I might be too bold (though I think I am not) to assert that it is around the dinner table that wars have begun and ended. That surely it must be paramount to the digression or progression of civilization as a whole that we sit in community and eat together. It is the dynamic combination of two undeniable (even biological) necessities: the consumption of food (and subsequent digestion of said food) and the sweetness of human contact.
It might be said that when the world, as a whole, stops sitting down to dine together (as traditional family units, disjointed friend groups, or desperate vagrants) we might as well throw our apocalyptic towels in, dump our IKEA plates and half-eaten Asian-fusion entrees into the sink to rot in a stinking pile, and retire to our individual, isolated corners of the world to slump into an oblivion, waiting for the orange fires of destruction to rise over the hills and consume our relationally starved race.
For reasons I’m not entirely sure (or qualified to demonstrate) we have become too preoccupied to bother with this timeless and holy tradition. We shovel spoonfuls of food into our mouths, our faces covered with our free hand, waiting for it to be done so we can continue living the lie that we aren’t in fact human.
Dangerous though it may be, I chose to host a dinner party the first weekend that I moved here to New York. New York City, from what I’ve learned in the time that I’ve spent here over the last year, is a city that eats. There are (at least someone told this to me today) 10,000 restaurants in Manhattan. New York eats. But I’m not sure we Eat, in the capital-E-sense-of-the-word. To sit, pass the plate, and be vulnerable with a community of people.
I think we are afraid we might find out something that we don’t want to know– either about ourselves or our friends. That we’ll find that we aren’t the people we’ve tried so hard to be. That our politics are unfounded. That we are blindly religious, or, worse yet, are blithely irreligious. We’re afraid to dine in the old, ancient, holy way, because we are terrified to find out how inhumane we’ve become.
Our dinner party last night was a success. I know this because, despite the questionable quality of my cooking, there was much eating. We were all full-to-the-point-of-sickness at the end of the night, and so I feel half the mission was accomplished. But there was also dialogue. Laughter, (good-natured) arguments, and healthy discourse flowed contiually. We Ate.
At the end of the night no one changed their political views, religious views, or social views in some drastic, life-altering way. And that wasn’t the point. But six people came together, had some pasta, wine, and ice cream, and went away a little more whole. We (I hope) moved in unison, each with our own ideals, perspectives, and dispositions, toward something. We moved toward the central hub from opposing ends of a great wheel. As we Ate (with a capital “A”), I believe we were sorting through the mist of a thing far more illusory then food… truth.

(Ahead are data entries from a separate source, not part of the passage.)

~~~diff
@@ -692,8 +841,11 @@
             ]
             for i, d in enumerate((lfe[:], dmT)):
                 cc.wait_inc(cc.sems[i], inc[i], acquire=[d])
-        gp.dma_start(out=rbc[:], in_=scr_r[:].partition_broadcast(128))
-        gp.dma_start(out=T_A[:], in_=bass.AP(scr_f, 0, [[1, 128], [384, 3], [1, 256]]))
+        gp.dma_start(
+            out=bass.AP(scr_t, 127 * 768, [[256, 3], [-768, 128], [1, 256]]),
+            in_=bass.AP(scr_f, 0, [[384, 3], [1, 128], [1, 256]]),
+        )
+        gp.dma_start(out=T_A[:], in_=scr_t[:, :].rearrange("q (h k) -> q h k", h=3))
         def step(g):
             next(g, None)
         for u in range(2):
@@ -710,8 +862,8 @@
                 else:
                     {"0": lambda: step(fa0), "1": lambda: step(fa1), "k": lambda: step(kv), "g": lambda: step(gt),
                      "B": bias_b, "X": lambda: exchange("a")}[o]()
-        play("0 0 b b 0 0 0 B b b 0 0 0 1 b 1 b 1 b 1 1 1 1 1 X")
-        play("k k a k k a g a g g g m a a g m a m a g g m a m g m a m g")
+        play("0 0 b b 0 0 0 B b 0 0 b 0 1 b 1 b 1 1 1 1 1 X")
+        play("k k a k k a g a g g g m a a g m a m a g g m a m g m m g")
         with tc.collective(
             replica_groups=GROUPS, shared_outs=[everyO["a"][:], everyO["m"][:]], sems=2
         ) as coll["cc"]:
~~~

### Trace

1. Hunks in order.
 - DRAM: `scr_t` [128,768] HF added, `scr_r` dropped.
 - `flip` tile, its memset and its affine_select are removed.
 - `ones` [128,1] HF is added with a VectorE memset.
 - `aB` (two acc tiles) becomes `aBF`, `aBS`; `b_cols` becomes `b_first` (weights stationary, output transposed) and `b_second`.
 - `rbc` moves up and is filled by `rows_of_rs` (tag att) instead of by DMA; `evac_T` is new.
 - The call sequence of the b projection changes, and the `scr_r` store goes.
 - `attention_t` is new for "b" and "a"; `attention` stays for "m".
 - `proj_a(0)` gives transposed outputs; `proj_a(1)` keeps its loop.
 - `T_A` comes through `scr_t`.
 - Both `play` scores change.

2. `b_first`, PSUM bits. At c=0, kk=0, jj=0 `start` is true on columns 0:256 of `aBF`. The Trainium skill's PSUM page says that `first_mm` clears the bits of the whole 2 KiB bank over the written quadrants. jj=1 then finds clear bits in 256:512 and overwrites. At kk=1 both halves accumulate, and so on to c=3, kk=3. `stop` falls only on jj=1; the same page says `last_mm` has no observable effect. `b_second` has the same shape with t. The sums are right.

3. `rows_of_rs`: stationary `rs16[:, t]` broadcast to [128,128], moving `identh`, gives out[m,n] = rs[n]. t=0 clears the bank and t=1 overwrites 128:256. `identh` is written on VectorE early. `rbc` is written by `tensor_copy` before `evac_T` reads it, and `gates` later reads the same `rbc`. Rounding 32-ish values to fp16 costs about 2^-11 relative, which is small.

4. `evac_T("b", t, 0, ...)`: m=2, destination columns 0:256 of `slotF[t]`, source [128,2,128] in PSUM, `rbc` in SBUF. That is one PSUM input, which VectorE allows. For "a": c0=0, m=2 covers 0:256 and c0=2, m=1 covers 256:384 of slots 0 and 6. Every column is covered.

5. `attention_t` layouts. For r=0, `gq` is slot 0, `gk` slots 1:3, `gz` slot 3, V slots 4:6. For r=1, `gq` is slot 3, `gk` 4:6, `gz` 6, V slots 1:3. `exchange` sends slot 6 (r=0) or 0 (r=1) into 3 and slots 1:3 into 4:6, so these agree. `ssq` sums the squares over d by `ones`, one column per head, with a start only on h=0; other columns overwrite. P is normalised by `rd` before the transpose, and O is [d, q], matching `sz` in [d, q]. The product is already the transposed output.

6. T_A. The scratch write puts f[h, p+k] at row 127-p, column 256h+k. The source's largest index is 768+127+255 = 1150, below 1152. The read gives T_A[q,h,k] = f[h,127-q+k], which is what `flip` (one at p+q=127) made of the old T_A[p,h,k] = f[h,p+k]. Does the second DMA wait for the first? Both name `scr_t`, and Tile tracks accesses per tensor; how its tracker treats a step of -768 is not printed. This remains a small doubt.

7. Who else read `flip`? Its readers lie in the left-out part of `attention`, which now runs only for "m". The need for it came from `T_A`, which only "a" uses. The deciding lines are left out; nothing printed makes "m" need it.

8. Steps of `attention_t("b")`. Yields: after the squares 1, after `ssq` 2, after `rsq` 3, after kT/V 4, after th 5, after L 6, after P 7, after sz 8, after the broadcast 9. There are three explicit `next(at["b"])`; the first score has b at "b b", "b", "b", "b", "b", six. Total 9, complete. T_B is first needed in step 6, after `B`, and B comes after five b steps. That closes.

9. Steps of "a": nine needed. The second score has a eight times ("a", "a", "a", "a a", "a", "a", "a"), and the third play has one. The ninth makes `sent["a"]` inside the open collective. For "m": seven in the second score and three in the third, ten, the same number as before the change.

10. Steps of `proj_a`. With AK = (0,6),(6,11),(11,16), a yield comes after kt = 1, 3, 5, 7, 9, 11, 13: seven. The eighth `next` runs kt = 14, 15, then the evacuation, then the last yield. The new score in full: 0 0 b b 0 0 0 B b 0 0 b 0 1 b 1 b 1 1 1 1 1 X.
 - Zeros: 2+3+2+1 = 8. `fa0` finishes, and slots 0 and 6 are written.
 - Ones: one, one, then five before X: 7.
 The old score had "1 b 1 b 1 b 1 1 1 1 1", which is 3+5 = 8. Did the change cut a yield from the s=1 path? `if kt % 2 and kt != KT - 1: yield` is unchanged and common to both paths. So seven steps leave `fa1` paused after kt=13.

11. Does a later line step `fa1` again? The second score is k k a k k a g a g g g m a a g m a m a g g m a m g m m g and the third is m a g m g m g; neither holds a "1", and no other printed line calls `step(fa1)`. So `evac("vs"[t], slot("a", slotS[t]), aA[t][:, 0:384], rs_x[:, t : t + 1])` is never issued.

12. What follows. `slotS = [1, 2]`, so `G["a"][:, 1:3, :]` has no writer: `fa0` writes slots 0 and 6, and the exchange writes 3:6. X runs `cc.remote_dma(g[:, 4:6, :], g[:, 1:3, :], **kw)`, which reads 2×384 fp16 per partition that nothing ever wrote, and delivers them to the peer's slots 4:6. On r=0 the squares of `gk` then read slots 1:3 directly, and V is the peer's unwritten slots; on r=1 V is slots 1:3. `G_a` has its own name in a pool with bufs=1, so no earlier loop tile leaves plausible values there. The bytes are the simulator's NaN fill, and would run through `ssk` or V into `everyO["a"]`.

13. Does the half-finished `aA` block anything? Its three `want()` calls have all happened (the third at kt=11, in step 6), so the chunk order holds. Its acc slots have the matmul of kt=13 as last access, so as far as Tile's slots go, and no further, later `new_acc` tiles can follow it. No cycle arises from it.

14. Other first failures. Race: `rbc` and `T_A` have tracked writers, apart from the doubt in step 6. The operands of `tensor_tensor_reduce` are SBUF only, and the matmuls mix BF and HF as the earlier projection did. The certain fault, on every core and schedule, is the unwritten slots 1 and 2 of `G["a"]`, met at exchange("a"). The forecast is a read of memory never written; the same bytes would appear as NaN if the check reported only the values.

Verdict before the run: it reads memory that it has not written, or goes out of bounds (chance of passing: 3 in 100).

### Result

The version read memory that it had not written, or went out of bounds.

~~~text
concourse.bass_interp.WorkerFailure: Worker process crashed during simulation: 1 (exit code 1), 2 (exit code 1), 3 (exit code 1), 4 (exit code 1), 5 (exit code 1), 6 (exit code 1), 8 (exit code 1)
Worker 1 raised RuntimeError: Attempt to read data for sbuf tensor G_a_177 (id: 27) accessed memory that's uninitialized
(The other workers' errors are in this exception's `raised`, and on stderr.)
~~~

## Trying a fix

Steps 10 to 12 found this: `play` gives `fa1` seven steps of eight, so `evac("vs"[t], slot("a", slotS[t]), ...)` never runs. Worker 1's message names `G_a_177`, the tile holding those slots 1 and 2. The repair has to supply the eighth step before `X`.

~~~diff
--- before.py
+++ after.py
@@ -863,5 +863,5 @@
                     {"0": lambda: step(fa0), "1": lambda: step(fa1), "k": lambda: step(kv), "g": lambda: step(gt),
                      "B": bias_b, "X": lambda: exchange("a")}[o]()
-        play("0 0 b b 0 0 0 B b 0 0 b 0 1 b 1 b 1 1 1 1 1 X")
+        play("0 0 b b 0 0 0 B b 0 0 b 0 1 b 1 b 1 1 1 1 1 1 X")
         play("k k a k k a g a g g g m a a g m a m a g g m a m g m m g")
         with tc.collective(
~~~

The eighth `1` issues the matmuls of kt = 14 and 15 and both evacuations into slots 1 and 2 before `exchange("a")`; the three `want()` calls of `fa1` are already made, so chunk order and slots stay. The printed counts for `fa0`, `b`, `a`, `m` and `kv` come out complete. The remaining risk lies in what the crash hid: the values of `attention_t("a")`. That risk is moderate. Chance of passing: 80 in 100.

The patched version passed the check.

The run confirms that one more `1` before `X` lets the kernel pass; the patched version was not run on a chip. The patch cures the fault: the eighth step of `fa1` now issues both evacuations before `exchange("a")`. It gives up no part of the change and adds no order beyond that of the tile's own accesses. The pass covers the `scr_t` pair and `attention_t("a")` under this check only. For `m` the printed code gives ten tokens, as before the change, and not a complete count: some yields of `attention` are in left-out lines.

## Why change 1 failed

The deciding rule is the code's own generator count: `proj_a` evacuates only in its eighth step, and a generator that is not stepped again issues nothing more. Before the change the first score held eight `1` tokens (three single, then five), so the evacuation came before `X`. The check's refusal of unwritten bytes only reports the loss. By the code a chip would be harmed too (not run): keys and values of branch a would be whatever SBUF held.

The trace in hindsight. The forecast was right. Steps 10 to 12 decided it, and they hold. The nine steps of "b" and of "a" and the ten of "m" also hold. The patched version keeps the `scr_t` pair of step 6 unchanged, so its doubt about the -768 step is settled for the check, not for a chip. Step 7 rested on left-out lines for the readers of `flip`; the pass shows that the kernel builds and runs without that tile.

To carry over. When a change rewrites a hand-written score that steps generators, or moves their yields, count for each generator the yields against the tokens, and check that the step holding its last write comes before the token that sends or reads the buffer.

And so I will continue to do this thing (#90 on Stuff White People Like), dangerous though it may be. My family taught me it was important, and my post-college community in Long Beach, California taught me it was paramount. It’s not necessarily just about consuming food in the presence of friends and enemies.
It is about being alive, and not alone.







i agree…there’s something about sitting down at the table…the party is never the same when you adjourn to the living room for “more comfy seating” or elsewhere… the communion is broken somehow…last night, midway thru the super bowl (i was at church with the middle school kids)… i got up and left feeling very lonely in the crowd… my son, daughter and husband were home… i arrived home… andrew was lonely because Jim had taken Caroline for a drive…because she was lonely… so… we piled in the car together (once C and J arrived home) and drove to Buffalo Wild Wings… not a place where the food is that great… but just being together eating… well, it hit the spot!